Strong numerical results:
- Part-level CD: 0.11 (vs. 0.15–0.26 for baselines)
- Part-level Fscore-0.1: 0.80 (vs. 0.59–0.73 for baselines)
- Object-level CD: 0.08 (matching OmniPart, outperforming others)
- Object-level Fscore-0.1: 0.92 (highest among all methods)
Contradictory claim: Even when OmniPart is supplied with ground-truth 2D masks, X-Part outperforms it in decomposition quality.
Ablation Studies
Ablation experiments validate the contributions of each module. Removal of part embedding, object/part conditioning, semantic features, or inter-part attention degrades performance, confirming their necessity for high-fidelity decomposition and structural coherence.
Downstream Applications
X-Part facilitates part-aware UV unwrapping, mesh retopology, and interactive editing. Decomposing meshes into parts simplifies UV mapping, yielding more compact and semantically meaningful UV layouts. The bounding box-based editing pipeline enables efficient, user-driven asset manipulation.
(Figure 3)
Figure 3: Application examples of X-Part, including bounding box-controlled part generation and improved UV unwrapping via part-based decomposition.

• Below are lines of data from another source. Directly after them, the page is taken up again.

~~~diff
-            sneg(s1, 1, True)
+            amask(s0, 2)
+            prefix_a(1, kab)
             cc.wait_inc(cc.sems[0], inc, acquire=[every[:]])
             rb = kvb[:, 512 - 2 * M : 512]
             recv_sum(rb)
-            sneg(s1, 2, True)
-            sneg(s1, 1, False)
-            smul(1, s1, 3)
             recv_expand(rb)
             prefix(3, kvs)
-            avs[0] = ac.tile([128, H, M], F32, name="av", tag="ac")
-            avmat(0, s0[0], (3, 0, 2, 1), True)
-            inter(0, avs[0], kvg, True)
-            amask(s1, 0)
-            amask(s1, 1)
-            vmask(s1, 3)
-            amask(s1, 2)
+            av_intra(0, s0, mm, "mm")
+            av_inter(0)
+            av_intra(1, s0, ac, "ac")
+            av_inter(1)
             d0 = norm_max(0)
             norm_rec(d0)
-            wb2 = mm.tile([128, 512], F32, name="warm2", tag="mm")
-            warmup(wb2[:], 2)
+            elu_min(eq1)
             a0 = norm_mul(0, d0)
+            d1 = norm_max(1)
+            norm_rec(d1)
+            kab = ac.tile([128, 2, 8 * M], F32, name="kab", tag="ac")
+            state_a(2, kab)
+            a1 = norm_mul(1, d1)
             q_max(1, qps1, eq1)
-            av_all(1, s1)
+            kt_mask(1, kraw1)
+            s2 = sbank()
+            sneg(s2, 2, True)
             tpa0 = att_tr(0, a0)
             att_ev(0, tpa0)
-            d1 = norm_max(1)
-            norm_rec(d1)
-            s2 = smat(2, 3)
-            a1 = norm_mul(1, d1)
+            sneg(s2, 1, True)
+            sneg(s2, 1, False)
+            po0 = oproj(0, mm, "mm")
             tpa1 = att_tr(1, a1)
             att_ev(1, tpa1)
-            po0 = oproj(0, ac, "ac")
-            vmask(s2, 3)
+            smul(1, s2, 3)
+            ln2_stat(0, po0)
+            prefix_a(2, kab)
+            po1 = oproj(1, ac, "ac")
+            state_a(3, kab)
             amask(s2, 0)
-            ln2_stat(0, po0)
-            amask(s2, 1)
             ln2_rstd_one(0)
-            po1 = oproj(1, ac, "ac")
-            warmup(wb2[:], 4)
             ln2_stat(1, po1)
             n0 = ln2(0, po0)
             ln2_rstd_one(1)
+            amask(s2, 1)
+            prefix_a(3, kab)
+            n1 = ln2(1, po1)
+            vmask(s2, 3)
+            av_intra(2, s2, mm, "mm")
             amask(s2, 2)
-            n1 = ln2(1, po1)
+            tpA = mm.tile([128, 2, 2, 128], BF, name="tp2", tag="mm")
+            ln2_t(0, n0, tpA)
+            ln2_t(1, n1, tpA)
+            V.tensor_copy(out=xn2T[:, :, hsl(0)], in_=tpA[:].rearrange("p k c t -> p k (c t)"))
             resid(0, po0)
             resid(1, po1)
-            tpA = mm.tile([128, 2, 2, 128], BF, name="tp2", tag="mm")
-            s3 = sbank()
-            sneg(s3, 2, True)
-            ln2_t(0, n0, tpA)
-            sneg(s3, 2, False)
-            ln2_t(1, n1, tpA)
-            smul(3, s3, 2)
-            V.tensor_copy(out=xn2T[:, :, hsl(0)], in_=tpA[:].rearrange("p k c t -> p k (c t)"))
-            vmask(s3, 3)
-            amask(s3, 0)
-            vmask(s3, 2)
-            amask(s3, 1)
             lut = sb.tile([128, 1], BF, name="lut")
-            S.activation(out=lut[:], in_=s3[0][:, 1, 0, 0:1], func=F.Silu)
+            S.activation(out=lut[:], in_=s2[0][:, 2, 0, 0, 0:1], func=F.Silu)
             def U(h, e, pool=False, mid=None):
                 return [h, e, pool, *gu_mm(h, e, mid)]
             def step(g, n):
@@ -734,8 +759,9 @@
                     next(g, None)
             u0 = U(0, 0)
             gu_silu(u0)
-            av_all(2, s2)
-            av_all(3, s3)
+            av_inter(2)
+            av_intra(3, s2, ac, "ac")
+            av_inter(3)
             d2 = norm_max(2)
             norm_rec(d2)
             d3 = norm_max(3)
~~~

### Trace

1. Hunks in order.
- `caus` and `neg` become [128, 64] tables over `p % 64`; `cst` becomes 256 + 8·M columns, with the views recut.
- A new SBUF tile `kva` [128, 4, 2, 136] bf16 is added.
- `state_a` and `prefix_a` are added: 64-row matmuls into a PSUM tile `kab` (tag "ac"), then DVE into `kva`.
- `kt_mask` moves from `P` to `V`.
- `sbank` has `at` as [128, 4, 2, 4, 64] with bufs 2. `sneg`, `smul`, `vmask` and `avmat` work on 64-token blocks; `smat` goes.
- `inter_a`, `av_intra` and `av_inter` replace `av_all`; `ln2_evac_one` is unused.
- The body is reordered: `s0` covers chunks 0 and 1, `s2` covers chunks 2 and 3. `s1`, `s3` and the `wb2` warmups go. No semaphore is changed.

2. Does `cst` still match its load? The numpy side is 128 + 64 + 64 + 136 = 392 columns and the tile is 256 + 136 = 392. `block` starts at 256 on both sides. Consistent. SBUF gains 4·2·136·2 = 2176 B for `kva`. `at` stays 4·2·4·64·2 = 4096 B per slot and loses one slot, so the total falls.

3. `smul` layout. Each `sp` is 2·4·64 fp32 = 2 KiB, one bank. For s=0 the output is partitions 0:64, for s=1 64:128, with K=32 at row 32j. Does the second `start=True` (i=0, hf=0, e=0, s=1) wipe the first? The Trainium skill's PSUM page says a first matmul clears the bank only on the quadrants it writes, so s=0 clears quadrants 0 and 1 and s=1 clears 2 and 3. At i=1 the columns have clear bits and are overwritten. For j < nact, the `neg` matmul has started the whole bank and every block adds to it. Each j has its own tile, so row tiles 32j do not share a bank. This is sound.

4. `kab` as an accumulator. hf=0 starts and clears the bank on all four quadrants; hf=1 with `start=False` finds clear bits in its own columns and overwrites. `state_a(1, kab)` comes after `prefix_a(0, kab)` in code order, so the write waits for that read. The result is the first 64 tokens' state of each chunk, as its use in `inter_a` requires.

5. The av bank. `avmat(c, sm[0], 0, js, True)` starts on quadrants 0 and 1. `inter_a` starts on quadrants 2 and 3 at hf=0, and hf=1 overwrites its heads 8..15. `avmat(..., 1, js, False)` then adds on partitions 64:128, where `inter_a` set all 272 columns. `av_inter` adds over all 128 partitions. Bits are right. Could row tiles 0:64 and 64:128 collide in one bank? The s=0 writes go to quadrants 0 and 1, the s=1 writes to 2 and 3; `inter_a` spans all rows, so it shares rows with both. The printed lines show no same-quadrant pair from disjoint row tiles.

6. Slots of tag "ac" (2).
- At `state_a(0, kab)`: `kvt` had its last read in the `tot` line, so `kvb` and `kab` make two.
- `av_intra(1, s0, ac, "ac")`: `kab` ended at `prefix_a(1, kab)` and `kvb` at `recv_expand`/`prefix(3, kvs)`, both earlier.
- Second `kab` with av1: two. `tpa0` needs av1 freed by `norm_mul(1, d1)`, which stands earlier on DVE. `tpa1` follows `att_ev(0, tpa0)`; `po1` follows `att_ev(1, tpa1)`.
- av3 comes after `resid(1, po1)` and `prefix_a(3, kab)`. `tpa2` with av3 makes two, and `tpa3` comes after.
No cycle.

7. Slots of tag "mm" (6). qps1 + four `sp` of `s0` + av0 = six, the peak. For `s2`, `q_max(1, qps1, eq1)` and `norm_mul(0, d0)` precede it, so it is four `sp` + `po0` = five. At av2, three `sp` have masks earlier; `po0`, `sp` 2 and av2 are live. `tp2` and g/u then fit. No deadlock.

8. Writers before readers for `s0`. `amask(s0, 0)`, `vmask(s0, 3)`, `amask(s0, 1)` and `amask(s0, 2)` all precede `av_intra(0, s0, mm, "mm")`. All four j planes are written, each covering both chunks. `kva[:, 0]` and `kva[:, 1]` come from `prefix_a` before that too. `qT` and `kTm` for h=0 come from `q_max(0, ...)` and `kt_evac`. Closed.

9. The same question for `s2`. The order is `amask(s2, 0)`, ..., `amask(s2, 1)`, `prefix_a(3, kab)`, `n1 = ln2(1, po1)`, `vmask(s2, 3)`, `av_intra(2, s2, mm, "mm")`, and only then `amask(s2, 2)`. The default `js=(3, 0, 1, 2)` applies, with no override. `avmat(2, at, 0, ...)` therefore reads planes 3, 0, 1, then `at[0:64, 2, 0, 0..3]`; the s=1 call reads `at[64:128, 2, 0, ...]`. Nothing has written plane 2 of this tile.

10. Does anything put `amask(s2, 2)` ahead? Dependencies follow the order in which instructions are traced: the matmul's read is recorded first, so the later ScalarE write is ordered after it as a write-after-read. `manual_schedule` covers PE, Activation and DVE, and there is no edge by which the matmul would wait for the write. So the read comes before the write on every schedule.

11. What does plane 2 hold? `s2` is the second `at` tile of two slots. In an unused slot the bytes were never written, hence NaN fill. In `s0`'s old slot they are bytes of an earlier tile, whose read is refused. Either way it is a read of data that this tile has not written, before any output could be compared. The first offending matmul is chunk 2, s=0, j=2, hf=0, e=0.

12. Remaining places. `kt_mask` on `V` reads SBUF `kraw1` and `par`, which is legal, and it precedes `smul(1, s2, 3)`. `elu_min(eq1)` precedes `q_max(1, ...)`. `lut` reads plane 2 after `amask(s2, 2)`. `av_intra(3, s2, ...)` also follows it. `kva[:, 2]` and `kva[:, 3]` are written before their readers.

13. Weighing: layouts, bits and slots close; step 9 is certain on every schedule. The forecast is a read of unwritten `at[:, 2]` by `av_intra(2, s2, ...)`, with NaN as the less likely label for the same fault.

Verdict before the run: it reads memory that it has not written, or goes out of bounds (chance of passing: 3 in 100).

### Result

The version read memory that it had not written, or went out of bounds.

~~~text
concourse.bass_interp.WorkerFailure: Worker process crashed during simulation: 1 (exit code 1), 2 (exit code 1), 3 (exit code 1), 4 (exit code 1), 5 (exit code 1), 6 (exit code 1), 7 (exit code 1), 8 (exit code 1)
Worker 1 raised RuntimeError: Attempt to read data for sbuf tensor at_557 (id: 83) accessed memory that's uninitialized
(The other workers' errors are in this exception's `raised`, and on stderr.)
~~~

Implementation Considerations
- Architecture: 21 DiT blocks, 512 tokens per part, 2048 tokens for object/part conditions, 50-entry part embedding codebook, MoE for output layers.
- Training: Adam optimizer, $1e-4$ learning rate, gradient clipping, 128 H20 GPUs, 4 days training, semantic feature dropout (0.3), condition dropout (0.1), bounding box augmentation.
- Dataset: 2.3M objects from P3-SAM, remeshed to watertight meshes for robust training pairs.
- Scalability: Supports up to 50 parts per object; inference time increases with part count due to simultaneous processing.
Limitations and Future Directions
X-Part relies solely on geometric and semantic cues, lacking physical regularization, which may restrict its applicability in scenarios requiring physically plausible decomposition. The simultaneous diffusion of all part latents leads to increased inference time for high-part-count objects, posing challenges for real-time applications. Future work may integrate physical priors, optimize inference for scalability, and explore multimodal conditioning (e.g., text, images) for broader controllability.
Conclusion
X-Part establishes a new paradigm for high-fidelity, structure-coherent 3D shape decomposition, combining bounding box prompts and semantic features within a synchronized diffusion framework. The method achieves state-of-the-art geometric quality and controllability, supporting interactive editing and downstream 3D asset creation tasks. Its modular design and robust performance position it as a practical solution for production-ready, editable 3D content pipelines, with potential for further extension to physically-aware and multimodal generative models.